_Exercise directions_:
Every line of the records that contains "costliest" should be tallied, and only the resulting number returned.

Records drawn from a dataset
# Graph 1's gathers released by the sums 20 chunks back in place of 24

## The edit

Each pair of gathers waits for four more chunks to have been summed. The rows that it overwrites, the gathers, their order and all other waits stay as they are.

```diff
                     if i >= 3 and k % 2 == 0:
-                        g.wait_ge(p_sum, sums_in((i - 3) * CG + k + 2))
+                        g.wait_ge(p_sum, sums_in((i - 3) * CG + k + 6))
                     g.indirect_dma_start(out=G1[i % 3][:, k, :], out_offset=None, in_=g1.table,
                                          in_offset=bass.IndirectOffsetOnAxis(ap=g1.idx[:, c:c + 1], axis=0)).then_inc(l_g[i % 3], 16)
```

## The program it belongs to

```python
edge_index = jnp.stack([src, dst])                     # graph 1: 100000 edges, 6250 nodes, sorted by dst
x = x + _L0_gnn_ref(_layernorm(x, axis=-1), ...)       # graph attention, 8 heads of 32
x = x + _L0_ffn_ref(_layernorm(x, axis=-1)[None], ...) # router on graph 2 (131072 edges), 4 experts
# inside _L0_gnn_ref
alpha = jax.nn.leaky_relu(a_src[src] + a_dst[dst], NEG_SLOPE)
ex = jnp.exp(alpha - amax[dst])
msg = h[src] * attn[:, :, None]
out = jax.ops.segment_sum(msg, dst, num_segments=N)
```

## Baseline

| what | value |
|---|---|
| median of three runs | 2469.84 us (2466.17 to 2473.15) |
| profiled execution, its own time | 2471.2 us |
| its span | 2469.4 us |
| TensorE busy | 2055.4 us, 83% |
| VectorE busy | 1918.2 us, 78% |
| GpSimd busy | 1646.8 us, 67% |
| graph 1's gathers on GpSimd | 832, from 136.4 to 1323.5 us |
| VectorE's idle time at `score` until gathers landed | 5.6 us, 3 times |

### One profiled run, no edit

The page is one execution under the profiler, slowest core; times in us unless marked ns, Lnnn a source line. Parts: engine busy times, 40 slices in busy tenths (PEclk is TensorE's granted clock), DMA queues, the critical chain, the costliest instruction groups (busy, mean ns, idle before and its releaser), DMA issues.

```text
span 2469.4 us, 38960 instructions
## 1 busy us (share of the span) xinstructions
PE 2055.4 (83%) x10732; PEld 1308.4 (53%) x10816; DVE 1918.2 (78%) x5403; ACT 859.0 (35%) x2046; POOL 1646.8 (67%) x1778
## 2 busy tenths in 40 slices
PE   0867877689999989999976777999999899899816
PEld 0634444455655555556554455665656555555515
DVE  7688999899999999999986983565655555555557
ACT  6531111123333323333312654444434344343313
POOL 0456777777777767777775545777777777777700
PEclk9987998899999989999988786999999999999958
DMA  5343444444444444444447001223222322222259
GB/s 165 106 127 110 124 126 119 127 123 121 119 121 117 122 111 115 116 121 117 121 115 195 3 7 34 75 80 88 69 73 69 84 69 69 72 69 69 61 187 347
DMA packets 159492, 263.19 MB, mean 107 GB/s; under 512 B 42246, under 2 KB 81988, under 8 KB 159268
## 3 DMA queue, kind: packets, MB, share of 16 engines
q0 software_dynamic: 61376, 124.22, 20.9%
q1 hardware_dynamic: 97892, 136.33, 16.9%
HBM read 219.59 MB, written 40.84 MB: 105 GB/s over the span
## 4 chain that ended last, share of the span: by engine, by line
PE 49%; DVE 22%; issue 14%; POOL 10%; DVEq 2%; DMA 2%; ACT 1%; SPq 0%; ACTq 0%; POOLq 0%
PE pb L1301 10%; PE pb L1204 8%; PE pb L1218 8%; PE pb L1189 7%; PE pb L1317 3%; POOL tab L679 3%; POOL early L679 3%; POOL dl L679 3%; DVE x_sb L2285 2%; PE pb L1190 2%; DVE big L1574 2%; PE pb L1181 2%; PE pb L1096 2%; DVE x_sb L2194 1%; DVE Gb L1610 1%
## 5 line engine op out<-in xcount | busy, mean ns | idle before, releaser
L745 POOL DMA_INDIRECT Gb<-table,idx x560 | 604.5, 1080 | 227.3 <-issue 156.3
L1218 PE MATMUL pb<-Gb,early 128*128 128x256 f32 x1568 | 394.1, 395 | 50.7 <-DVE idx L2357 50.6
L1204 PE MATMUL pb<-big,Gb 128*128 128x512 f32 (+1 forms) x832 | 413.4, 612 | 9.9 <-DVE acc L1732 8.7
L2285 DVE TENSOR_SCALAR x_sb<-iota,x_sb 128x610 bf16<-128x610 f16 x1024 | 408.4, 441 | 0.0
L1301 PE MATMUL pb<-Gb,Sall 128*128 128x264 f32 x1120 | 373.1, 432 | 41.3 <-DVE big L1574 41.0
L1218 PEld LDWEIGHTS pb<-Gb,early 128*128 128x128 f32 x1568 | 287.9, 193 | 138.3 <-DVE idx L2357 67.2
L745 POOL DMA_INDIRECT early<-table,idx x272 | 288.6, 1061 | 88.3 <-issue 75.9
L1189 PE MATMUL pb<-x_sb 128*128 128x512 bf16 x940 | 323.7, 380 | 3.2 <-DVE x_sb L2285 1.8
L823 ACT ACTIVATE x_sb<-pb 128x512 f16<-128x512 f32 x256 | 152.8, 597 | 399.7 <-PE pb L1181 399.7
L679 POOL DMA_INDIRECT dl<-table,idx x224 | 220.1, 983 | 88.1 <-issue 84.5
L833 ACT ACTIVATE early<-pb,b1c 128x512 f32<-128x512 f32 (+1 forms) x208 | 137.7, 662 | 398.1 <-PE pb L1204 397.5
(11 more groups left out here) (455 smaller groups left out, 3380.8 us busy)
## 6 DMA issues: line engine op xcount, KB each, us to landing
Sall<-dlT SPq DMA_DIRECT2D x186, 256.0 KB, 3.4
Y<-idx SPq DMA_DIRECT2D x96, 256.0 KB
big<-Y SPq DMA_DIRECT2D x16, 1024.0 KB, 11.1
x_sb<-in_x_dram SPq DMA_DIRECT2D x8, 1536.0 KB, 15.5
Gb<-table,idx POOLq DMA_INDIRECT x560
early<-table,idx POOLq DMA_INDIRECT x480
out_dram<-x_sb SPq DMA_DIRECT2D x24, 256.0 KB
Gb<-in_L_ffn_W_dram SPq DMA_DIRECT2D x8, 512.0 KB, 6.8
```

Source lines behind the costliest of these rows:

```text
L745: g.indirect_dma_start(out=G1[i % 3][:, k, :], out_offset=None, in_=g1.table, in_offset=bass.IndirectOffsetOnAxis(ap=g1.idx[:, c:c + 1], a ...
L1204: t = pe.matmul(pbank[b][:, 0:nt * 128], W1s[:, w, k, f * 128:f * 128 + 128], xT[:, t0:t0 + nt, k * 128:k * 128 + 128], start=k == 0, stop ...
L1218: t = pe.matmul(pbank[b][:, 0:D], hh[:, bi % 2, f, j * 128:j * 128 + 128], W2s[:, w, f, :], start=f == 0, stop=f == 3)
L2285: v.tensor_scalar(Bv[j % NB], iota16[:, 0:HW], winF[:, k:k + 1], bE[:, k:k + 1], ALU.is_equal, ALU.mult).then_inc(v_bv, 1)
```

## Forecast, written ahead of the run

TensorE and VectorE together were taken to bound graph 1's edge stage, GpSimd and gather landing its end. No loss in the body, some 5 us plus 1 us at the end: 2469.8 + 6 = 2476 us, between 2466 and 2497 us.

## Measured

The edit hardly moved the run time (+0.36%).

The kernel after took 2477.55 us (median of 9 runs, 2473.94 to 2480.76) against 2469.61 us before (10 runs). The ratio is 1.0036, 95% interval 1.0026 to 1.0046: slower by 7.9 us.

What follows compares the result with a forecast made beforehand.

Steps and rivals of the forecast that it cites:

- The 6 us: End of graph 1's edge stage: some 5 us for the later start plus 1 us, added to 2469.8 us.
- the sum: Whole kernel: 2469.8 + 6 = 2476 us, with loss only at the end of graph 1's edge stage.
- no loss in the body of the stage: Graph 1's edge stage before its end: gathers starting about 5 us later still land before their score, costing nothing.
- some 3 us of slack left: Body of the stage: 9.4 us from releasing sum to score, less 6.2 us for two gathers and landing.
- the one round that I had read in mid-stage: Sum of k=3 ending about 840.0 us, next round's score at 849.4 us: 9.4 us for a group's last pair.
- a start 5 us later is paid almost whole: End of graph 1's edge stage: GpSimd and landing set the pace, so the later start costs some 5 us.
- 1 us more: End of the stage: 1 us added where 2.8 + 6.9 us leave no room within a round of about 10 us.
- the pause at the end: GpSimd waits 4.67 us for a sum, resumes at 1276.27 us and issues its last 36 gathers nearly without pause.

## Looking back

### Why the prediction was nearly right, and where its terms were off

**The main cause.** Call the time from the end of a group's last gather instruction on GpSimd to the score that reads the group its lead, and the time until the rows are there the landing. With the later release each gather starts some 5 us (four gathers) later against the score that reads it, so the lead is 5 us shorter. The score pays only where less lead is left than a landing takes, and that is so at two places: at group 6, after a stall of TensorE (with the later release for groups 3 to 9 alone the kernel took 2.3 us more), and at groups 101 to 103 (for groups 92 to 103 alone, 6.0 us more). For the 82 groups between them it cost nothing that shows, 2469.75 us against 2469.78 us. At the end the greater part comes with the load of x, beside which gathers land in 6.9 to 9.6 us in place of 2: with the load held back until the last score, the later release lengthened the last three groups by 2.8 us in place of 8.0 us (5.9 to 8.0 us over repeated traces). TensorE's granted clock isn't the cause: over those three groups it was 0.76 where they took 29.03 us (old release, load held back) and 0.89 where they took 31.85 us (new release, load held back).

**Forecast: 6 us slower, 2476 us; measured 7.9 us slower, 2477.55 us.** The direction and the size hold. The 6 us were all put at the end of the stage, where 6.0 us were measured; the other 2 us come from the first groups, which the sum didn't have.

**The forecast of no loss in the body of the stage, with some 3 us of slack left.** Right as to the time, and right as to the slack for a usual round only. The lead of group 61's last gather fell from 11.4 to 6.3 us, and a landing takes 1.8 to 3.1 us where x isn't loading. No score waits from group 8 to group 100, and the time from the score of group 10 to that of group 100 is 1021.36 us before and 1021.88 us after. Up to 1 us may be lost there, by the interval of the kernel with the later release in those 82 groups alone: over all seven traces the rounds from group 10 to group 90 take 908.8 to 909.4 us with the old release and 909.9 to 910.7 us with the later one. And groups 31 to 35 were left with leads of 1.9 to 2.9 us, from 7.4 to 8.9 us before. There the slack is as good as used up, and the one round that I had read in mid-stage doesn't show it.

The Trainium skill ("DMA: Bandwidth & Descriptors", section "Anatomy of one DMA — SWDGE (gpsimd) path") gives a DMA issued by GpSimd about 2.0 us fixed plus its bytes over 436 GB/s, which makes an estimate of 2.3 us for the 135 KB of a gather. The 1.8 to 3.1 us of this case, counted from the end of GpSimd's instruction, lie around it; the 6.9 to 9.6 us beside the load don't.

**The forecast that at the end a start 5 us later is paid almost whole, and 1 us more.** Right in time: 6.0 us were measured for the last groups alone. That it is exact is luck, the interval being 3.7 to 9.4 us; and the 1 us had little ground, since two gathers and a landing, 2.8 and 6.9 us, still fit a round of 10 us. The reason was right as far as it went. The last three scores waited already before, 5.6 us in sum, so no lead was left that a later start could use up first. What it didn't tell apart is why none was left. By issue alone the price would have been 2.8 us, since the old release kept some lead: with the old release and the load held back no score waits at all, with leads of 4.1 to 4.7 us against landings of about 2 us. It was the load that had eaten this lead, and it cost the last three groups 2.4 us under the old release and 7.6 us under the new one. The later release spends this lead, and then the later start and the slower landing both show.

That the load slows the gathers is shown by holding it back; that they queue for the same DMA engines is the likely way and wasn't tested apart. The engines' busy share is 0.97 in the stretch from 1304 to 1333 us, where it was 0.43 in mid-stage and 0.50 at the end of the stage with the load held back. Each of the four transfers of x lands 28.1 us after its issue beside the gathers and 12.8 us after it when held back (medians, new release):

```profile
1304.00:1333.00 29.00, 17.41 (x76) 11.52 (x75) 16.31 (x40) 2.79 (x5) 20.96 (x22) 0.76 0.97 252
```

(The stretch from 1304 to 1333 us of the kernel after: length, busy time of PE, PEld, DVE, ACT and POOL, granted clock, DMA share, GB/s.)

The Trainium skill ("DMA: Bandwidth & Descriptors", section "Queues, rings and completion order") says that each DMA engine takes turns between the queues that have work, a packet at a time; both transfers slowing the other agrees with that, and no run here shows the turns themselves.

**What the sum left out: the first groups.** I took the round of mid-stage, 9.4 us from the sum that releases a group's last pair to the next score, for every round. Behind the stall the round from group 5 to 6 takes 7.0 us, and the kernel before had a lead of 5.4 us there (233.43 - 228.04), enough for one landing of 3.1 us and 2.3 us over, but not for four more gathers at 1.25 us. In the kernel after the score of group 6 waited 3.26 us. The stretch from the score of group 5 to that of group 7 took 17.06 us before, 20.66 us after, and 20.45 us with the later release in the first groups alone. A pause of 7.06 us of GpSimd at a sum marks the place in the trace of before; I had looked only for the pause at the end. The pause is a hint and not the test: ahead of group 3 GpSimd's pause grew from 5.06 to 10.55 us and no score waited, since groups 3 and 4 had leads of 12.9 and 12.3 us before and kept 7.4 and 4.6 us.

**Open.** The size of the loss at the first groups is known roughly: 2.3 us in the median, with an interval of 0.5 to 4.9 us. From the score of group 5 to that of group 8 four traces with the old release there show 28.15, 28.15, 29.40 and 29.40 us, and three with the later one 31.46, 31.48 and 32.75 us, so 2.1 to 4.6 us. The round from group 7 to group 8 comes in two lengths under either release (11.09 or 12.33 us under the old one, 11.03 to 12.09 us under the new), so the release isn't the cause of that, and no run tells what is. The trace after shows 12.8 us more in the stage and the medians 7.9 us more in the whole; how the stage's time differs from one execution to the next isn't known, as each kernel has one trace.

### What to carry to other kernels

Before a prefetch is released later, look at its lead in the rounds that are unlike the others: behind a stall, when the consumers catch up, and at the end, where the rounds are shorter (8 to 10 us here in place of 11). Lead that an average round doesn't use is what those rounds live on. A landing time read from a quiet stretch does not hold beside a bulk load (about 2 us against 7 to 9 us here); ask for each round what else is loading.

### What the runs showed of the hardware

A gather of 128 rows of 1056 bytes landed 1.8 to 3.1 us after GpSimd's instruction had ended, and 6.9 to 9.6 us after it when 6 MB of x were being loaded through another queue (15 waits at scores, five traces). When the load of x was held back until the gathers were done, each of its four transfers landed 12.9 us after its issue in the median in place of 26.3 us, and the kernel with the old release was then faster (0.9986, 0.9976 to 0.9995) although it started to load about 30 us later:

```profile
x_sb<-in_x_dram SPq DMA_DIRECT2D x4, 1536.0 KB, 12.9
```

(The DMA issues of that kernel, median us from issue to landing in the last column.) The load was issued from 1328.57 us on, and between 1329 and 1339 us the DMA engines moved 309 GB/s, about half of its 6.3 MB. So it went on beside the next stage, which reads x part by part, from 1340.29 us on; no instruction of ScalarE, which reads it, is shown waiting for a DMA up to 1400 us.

_Result of this exercise_:
2